Often when you’re talking to a source — even sometimes when there’s not a clear or immediate story — you find out something about another company or another researcher that you might not have known about.
From your reporting, it appears that Neuralink has not been open in terms of responding to emails or giving interviews. How do you fill out the stories if you can’t get interviews with them directly?
Musk in general is not very open to the media, and that extends to Neuralink. They don’t have a communications or PR department, because why do you need one when you have a billionaire running your company who likes to post on social media?
Neuralink’s live-streamed demonstrations have been a window into what they’re working on. Watching those over the years and reading their blog posts has been interesting to try to figure out what their strategy is and where their technology is. Their news comes out on either their YouTube channel or via Musk himself on X, formerly Twitter.
It’s common for biotech companies to not publish peer-reviewed research and make announcements via press releases instead, but Neuralink doesn’t even issue press releases. So you have to fill in the gaps by talking to other sources in the field.

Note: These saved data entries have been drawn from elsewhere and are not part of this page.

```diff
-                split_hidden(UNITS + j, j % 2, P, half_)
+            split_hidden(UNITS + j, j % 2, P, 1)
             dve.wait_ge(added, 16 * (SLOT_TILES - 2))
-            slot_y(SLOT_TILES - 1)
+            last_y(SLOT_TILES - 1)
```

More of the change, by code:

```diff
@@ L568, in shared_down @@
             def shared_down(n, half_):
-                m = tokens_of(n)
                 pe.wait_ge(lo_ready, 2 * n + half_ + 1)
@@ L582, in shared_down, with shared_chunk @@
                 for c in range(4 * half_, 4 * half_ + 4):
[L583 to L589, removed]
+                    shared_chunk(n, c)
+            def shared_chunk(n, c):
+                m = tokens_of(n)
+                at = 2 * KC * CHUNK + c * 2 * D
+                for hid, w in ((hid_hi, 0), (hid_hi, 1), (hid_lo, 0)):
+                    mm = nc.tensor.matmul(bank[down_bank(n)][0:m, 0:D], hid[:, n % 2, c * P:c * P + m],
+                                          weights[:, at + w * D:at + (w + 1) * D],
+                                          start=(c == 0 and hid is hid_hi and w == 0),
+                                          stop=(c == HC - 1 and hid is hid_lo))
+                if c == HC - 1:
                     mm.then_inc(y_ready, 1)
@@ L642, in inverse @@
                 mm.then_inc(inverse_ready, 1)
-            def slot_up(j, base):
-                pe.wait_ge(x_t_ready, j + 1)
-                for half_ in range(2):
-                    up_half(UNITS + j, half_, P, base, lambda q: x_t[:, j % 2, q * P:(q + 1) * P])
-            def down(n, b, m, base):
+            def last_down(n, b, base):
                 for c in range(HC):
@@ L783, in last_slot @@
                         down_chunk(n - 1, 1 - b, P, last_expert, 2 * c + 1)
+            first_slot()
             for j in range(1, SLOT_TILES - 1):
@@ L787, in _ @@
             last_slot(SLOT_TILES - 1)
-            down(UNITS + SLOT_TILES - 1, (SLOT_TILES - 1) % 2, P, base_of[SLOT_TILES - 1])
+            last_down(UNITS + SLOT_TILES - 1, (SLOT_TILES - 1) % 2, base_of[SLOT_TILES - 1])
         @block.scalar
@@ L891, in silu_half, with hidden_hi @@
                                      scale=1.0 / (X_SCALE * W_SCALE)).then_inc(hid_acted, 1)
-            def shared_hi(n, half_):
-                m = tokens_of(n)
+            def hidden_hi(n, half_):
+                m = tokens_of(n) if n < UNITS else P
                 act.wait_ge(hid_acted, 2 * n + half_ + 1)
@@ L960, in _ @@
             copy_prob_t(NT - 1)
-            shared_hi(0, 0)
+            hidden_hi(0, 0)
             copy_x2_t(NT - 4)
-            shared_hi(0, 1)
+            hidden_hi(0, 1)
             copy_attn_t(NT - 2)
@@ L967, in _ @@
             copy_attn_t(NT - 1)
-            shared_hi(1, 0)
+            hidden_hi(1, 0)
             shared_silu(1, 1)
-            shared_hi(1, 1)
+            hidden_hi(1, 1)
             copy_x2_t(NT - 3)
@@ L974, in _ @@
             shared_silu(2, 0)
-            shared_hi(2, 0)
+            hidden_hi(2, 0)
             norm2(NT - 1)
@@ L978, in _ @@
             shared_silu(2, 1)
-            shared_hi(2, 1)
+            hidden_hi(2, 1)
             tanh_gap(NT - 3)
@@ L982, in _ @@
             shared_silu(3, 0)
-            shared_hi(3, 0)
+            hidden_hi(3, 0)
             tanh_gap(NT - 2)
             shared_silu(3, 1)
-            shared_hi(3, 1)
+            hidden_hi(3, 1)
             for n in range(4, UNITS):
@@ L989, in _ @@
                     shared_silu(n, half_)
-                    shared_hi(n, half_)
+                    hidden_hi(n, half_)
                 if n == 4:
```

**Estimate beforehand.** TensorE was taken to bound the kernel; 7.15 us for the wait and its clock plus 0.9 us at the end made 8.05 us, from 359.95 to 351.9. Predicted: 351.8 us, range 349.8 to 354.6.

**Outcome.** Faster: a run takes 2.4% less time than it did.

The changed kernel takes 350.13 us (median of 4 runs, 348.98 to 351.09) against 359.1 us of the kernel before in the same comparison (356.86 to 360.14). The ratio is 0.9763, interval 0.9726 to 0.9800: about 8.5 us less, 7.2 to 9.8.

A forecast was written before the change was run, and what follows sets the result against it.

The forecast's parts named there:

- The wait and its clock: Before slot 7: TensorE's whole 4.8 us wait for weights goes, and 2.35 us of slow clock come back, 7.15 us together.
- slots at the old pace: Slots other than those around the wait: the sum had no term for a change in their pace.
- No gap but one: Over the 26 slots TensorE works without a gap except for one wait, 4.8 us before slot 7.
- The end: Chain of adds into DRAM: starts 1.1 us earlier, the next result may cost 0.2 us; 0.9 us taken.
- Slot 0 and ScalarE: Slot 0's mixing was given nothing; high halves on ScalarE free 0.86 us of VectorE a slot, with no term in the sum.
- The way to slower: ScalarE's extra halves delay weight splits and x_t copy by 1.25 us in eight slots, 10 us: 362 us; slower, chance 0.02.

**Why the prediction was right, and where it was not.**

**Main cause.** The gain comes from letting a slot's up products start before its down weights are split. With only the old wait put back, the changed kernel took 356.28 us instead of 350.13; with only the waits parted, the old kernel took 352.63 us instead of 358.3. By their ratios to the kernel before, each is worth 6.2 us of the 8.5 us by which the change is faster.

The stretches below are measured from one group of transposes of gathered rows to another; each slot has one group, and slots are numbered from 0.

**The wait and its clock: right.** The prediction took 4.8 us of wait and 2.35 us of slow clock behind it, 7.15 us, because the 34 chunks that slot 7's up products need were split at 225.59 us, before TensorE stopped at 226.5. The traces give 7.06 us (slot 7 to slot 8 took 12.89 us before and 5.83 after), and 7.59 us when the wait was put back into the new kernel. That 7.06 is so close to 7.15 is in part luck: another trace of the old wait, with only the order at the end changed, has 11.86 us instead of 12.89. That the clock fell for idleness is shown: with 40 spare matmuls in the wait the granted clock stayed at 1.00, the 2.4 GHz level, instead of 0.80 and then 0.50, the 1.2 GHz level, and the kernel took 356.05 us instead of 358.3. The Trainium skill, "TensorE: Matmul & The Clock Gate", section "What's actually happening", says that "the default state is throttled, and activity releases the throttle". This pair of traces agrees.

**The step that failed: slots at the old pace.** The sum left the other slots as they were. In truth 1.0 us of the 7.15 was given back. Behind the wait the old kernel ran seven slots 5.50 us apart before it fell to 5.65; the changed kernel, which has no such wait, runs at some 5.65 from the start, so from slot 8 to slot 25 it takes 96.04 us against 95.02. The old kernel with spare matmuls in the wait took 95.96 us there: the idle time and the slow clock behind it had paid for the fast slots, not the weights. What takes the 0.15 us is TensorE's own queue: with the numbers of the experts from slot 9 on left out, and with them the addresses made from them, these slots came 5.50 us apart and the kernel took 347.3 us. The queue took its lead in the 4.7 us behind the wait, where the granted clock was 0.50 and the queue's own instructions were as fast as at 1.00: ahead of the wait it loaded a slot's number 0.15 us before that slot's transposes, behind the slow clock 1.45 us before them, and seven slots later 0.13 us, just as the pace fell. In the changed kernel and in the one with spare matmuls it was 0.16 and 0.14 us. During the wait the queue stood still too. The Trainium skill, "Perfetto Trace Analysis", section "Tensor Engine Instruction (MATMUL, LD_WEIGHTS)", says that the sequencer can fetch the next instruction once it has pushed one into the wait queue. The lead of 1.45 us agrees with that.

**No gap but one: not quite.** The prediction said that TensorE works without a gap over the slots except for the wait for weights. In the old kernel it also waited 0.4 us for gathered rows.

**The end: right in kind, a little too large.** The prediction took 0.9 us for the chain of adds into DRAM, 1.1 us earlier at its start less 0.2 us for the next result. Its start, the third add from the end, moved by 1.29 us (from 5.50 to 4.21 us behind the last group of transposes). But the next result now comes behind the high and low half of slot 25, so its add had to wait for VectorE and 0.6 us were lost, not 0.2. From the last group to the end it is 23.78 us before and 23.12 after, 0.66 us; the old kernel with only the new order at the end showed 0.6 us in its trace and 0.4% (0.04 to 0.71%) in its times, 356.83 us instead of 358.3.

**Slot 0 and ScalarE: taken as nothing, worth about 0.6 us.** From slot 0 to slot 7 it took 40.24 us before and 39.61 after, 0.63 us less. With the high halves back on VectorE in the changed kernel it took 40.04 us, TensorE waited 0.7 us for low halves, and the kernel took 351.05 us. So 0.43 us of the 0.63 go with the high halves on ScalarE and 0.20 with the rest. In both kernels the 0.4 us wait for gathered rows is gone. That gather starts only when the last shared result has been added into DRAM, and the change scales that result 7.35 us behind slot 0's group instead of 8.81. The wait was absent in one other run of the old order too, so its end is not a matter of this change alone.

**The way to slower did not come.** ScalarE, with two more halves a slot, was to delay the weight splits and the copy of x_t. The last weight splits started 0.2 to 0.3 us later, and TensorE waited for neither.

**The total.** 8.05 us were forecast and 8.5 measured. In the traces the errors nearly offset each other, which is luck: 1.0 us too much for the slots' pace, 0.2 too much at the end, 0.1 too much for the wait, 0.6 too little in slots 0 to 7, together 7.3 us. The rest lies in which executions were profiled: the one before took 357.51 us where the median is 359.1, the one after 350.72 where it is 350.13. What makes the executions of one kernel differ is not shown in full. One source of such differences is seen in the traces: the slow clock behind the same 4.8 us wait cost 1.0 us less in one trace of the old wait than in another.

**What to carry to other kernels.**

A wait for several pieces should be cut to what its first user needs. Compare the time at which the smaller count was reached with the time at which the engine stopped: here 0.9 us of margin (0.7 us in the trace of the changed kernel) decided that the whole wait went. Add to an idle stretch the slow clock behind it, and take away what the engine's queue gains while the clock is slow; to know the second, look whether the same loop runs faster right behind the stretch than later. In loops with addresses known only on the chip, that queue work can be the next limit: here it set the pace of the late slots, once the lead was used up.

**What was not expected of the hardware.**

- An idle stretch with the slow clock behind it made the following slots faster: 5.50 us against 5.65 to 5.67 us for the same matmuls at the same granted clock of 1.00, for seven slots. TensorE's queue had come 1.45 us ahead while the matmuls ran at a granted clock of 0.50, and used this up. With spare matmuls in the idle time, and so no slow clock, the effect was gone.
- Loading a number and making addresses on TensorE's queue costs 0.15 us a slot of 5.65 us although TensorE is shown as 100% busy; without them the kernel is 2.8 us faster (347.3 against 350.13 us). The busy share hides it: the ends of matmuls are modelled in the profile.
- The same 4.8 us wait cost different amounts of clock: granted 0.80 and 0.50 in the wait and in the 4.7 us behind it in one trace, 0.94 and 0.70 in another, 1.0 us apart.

It’s helpful to form your own peer review committee in a way, reach out to three or four experts and ask them, “OK, is this realistic?” or “How does this technology compare to what other researchers are doing?” just to get a gut check.
Would those sources be from other companies, or people in academia?
It’s good to have a mix of both. Academics are great for talking about the state of science and technology. Talking to companies gives you the perspective of what it’s going to take to bring a product or a device to the market.
It’s one thing to have a device be successful in a clinical trial, but then you look at how many companies now are working on this technology, and realistically, are all of them going to make it to market? Are they all going to perform similarly? Will some of them be better at certain tasks than others? We don’t know yet.
How do you balance the hype and enthusiasm of these technologies with fair reporting?
On one hand, this technology is really exciting, because you’re talking about restoring communication to patients paralyzed from illness or an accident, giving them back some amount of freedom and allowing them to do things that they’ve maybe never thought they would do again. You have to keep in mind that there are certain technological advancements with Neuralink’s device, but fundamentally, what Neuralink is doing isn’t necessarily new.
Before Neuralink came on the scene, researchers were toiling away in academic labs for years working on these. That’s what I always try to remind readers when I write about Neuralink and advances in the field. Musk has catalyzed the field.
He’s trying to bring innovation to brain-computer interfaces, but these aren’t new. He didn’t invent them. There’s a balance of “this is new and exciting,” but he’s also standing on the shoulders of researchers and scientists who came before him that did a lot of the fundamental work already.
Over the course of your reporting, what have you learned about these devices that you find the most interesting?
There are two ways to approach brain-computer interfaces. There’s the approach of going into the brain with an implant like Neuralink’s that actually goes into the tissue and records signals from hundreds or even thousands of individual neurons.
Then there’s the second approach, which is an implant that actually lays on top of the brain’s surface, and is collecting more population-wide data. When I first started reporting on these devices, I thought, well, of course, you would have to record from lots of neurons at once in order to get the assistant to perform certain actions.
But what we’ve seen just in the past couple of years is that you might be able to do certain tasks by just reading that surface-level data. And we might not have to put an implant into the brain, which is less invasive for the patient and probably is going to last longer. It’s going to be interesting to see how these systems evolve.